而作品總是以抽象語彙表達的藝術家,究竟該如何面對重複性的問題?對陳張莉而言,抽象繪畫是心境,它自然會有所不同,雖然在想要有所不同與難免有過往影子間的拉鋸正是創作最累人的事情,但一開始,她都會選擇讓自己什麼都不想,自由地隨情感帶動,漸漸帶出、發現某種自己想要的東西。總是以實驗態度創作作品的陳張莉認為,對大部分藝術家來說,最有趣的應該是那預期不到的過程,因為實驗,才會發現新東西,如果做了不好不合適,也試過了。「游移」的創作,也有著相似的過程。

  2004年以前,陳張莉的作品有著鮮豔、濃烈、大膽的色彩,然而,04年的黃山行,面對如詩如畫的雲靄氤氳,究竟該如何傳達內心對那仿若仙境般,幽深、空靈的感動?黑白,遂成為統御陳張莉作品的中心色彩,直到2008年,藝術家才在蕭瑟的黑白色調中,逐漸添加了彩色的基底。不過在「游移」黑白與隱隱透露紅、綠等自然色彩的基底中,畫面上那流淌、躍動的痕跡,卻是創作過程中於塑膠布上的遺留,在「丟掉好可惜」的簡單念頭下,實驗性地貼回至畫布上,於是,長時間的創作軌跡,就在頃刻間在此凝聚、累疊。它可能是昨日方乾涸的基底色彩,也有可能是多年前無意的殘留。

  創作時一定要有音樂的陳張莉,在作品中總是隱約透露著某種詩意、韻律與速度。而她的追求,一如她喜歡的音樂與作品,厚重、磅礡與滂沛。無論是華格納(Wilhelm Richard Wagner)的歌劇,馬勒(Gustav Mahler)的交響樂,抑或塔可夫斯基(Andrei Tarkovsky)的電影,他們的作品不僅在形式上即具有史詩般的巨大性,那在某種不可抗拒的命運推動下,卻依舊尋覓其中的詩意與精神性的藝術美感,深深引發藝術家的共鳴。彷彿德國浪漫主義畫家弗里德里希(Caspar David Friedrich)的畫作《霧海上的漫遊者》(Der Wanderer über dem Nebelmeer)般,唯有站在山巔,方能一覽、面對大自然的雄渾與沛然,一如黃山行帶給陳張莉的感動。

正面的對決 生命的感悟

對於沒有一定路線可走的創作,當面對困難、畫不下去時,陳張莉選擇什麼都不想地與作品對望。過往在畫彩色作品時,或許還能用其它顏色解決,但純然的黑白色階,則令人無所逃逸,「要想得更深、更多些」。彷彿武士間的正面對決,在觀望的過程中,問題便會逐漸浮現。有時一看好多天,每天就這麼灰頭土臉地離開工作室。陳張莉在面對傳達情感精神性的創作時如此,對於生活遭遇的難題,她也保有一貫的堅毅與勇敢。
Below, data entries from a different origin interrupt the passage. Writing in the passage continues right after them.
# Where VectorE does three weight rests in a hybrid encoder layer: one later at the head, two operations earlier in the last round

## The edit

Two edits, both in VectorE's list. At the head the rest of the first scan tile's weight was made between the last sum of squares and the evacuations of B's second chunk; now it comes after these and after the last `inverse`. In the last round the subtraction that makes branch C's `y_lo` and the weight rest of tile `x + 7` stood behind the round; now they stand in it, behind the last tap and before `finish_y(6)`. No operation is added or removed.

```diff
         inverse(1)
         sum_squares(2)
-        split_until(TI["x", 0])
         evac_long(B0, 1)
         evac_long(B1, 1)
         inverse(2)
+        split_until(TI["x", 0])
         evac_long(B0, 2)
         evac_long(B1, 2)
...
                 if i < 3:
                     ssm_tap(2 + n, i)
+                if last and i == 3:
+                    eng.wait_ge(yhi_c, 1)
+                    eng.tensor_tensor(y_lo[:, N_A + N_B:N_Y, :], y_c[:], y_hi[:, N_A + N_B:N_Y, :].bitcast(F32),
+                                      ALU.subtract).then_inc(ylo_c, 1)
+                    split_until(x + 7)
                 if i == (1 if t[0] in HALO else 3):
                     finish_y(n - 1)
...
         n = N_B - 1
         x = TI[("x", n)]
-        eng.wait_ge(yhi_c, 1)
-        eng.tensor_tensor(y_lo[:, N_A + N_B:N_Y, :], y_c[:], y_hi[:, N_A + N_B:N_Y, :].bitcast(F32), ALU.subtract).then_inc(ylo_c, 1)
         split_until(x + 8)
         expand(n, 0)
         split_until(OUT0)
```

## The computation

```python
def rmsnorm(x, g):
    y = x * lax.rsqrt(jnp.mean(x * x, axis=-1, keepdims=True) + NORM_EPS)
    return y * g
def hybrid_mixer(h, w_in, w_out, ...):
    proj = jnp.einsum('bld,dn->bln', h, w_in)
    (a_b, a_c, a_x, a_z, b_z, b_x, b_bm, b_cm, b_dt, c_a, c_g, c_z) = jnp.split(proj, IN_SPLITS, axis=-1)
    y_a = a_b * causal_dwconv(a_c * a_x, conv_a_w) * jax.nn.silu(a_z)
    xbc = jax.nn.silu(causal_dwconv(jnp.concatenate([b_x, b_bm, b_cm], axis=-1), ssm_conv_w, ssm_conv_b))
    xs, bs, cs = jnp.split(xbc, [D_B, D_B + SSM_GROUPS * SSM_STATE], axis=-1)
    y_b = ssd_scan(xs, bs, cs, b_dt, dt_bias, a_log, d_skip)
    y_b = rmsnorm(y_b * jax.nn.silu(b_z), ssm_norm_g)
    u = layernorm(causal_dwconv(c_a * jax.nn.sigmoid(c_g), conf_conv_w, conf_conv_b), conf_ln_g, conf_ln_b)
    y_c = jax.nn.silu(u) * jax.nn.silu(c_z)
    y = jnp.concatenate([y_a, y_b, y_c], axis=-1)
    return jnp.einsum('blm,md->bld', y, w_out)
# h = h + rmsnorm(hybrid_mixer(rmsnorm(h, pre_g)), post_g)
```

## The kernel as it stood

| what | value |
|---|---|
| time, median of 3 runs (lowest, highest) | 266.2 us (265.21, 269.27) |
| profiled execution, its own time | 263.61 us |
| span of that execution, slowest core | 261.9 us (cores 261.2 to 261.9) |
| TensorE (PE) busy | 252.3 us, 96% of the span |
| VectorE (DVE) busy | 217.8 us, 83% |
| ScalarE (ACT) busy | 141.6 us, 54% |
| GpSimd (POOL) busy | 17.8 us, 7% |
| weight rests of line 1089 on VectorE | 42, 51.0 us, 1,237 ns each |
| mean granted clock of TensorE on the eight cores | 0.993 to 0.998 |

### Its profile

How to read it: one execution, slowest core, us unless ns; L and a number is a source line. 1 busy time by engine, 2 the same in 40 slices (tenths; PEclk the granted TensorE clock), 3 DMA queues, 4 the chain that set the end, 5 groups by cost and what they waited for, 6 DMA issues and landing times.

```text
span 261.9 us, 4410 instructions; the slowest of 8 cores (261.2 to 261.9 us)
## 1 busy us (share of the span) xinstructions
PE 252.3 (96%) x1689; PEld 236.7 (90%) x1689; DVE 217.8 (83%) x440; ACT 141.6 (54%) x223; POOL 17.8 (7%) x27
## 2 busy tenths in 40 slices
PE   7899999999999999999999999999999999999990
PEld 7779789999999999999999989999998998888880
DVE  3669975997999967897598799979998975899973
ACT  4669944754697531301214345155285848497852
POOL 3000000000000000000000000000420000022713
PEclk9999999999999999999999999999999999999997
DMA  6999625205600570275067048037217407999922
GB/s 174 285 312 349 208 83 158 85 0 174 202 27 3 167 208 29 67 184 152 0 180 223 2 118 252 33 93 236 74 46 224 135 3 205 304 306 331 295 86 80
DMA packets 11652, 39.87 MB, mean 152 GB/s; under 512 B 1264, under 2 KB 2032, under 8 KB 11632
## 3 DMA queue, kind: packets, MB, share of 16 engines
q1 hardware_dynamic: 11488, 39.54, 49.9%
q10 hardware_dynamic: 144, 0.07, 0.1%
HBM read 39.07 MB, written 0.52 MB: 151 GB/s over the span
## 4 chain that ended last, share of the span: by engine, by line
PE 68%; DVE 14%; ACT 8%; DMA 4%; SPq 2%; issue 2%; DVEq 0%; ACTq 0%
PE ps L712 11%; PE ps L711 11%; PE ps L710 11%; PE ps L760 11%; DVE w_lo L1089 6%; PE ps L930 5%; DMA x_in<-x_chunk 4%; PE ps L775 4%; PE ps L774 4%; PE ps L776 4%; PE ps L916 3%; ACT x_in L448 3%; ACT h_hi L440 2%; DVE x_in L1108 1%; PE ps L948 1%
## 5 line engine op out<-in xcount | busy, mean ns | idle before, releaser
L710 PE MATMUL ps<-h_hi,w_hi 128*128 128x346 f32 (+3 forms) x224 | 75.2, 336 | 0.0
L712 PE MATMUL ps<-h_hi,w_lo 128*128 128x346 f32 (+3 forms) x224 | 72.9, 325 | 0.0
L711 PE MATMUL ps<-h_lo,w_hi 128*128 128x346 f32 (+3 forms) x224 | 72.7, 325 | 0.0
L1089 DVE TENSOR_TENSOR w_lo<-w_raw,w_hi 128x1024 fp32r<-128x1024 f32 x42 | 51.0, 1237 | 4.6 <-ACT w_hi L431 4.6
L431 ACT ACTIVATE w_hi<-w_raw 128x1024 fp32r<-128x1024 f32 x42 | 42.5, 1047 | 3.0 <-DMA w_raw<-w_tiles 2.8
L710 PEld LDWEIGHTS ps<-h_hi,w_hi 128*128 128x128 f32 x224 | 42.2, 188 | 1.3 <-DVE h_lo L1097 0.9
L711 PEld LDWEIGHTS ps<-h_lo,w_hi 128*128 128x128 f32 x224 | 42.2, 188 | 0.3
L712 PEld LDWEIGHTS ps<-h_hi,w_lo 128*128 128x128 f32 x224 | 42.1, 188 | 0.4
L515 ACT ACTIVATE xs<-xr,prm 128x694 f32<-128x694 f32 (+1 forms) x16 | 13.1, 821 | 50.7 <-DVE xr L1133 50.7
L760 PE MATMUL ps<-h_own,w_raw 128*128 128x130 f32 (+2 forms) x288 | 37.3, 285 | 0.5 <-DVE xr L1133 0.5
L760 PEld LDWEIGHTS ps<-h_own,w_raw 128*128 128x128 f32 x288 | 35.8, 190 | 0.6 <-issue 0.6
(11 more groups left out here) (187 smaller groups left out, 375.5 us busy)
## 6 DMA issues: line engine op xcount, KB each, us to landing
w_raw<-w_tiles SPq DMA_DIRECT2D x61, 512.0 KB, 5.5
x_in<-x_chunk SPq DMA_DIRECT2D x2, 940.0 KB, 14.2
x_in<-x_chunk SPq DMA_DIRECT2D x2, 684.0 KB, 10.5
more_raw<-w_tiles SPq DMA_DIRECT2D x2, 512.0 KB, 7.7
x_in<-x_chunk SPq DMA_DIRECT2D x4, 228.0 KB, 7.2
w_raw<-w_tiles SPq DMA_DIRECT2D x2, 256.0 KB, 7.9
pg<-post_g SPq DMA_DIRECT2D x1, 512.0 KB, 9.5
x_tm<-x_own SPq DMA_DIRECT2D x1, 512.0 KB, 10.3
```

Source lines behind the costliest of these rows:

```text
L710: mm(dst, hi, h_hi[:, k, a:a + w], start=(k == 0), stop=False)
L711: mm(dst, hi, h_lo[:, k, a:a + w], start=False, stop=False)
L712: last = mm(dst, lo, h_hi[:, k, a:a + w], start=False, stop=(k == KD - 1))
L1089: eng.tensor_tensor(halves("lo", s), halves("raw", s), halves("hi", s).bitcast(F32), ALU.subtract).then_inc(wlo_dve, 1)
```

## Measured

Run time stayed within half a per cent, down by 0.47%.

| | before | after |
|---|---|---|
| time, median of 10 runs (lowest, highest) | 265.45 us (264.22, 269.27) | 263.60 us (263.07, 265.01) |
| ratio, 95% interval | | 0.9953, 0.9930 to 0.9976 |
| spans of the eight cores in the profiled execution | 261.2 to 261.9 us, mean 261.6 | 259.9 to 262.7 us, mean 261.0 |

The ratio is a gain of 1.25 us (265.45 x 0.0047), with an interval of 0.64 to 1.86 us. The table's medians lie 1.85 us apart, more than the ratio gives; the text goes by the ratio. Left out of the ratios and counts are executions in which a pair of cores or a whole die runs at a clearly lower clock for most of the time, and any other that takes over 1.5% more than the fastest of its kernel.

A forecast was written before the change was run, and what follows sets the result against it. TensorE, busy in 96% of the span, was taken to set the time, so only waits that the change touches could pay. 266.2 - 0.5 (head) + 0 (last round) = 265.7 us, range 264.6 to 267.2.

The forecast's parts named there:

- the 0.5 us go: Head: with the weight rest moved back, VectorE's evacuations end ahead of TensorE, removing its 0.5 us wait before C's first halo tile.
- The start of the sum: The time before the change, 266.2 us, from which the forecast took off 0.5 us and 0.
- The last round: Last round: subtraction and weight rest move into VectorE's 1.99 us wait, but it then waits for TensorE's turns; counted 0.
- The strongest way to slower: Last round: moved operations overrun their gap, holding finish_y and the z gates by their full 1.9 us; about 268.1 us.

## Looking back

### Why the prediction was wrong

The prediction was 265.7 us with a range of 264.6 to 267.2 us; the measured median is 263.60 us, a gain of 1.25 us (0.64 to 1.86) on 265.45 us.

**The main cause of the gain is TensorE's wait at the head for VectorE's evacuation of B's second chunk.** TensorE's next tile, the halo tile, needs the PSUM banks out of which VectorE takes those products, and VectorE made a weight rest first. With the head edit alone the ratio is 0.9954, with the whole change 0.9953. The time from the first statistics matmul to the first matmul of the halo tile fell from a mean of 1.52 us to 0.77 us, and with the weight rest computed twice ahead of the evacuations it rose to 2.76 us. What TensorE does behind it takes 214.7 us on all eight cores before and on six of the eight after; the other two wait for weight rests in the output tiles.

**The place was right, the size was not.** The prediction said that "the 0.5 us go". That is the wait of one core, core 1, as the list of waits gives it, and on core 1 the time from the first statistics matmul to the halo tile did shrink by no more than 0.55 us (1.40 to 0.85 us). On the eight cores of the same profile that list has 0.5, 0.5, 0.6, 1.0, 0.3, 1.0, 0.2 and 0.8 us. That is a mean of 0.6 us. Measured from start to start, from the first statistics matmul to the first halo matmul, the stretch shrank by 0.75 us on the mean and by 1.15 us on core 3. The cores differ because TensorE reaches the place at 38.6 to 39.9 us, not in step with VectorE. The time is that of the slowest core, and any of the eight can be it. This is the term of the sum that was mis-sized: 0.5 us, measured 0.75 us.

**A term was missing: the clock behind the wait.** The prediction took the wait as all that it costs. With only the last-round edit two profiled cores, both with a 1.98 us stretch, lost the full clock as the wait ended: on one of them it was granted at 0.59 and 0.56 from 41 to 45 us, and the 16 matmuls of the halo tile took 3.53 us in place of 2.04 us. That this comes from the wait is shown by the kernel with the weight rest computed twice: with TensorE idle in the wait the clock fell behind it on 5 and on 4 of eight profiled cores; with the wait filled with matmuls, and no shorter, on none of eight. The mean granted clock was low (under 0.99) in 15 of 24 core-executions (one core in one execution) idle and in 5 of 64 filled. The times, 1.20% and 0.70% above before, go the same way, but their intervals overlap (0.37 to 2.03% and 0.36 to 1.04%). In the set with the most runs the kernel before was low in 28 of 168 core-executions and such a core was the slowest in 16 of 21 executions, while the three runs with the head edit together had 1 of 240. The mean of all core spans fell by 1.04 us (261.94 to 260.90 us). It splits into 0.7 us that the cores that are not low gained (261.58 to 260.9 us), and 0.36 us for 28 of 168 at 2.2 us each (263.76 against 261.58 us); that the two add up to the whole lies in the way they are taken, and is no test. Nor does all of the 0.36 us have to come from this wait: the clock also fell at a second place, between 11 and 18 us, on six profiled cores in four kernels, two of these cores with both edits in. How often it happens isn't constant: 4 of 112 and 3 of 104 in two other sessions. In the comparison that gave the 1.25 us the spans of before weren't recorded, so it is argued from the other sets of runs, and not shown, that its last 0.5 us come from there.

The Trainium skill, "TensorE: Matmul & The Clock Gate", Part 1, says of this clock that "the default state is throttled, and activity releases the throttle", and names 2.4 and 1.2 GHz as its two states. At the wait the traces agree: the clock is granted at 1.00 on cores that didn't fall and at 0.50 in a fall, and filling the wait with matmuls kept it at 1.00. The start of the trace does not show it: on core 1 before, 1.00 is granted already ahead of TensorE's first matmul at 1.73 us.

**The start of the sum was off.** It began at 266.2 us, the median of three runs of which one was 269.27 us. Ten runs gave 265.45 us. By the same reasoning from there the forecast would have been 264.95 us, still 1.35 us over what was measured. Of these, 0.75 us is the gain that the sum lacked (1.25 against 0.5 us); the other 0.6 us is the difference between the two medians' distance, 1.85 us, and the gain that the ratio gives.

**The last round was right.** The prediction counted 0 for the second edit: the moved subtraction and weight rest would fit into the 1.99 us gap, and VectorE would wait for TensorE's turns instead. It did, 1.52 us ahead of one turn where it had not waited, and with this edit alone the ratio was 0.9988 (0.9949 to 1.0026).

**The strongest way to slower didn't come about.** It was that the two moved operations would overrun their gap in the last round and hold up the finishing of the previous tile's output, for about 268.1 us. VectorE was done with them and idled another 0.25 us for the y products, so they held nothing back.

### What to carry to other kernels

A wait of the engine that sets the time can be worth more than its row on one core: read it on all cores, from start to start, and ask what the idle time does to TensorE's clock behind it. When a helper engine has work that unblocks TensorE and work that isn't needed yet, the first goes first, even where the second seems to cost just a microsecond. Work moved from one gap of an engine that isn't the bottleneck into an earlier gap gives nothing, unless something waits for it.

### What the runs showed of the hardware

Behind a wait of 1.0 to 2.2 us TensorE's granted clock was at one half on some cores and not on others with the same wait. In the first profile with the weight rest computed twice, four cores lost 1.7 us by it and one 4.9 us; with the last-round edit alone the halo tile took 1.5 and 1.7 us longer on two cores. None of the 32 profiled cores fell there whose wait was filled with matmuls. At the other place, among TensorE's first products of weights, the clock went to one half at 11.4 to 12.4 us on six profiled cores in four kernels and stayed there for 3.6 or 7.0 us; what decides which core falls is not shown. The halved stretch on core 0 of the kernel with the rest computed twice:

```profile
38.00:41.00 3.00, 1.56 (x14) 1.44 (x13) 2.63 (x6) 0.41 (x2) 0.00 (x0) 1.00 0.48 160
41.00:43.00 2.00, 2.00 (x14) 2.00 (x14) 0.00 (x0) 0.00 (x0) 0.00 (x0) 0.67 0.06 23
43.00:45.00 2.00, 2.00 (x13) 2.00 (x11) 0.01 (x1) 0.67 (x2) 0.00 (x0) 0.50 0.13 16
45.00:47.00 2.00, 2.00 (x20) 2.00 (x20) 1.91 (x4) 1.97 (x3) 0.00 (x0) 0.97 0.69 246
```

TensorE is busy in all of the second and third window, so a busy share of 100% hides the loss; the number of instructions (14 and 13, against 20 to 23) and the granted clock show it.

曾在半年內發現兩個癌症,每一次,在不逃避、耽擱問題的前提下,她都選擇獨自面對。雖然也曾因為無人商量而掉下眼淚,今日也早已不記得當初是如何自己照顧術後的自己,但陳張莉一直很感激老天對她的眷顧,讓她幸運地都在早期發現。即使每次麻醉前醫生都會要人別擔心、別緊張,但陳張莉說,其實會不會醒來都不知道,每回麻醉醒來,都有重生的感覺。曾經面臨的生命關卡,讓藝術家漸漸學會放開與不計較,因為「人眼一閉,什麼都沒有了」。

人生走過半百,陳張莉說:「現在要我隨時走,都不會有遺憾。我認為我一生的經歷已經比很多人都豐富,已經有很多了。」過往,身邊的友人常覺得她是個緊張的人,自己也常覺得挫折、沮喪,容易為一點小事就生氣、影響情緒,但生命裡的難題令她漸漸明白「藝術不是你的全部,人生才是」,若將藝術視為生命中的唯一,反而窄化了它。而生活中的經驗、體悟、修養是用以滋養創作,體會越豐富,創作也會越豐富。雖然看似老僧常談,但曾經「多一個展覽都好」的年輕藝術家,即便依舊熱情、直率,卻已蛻變為人生的參透與豁達。也因此,我們在陳張莉「游移」個展中,看到更多的自在、閒適與宏放。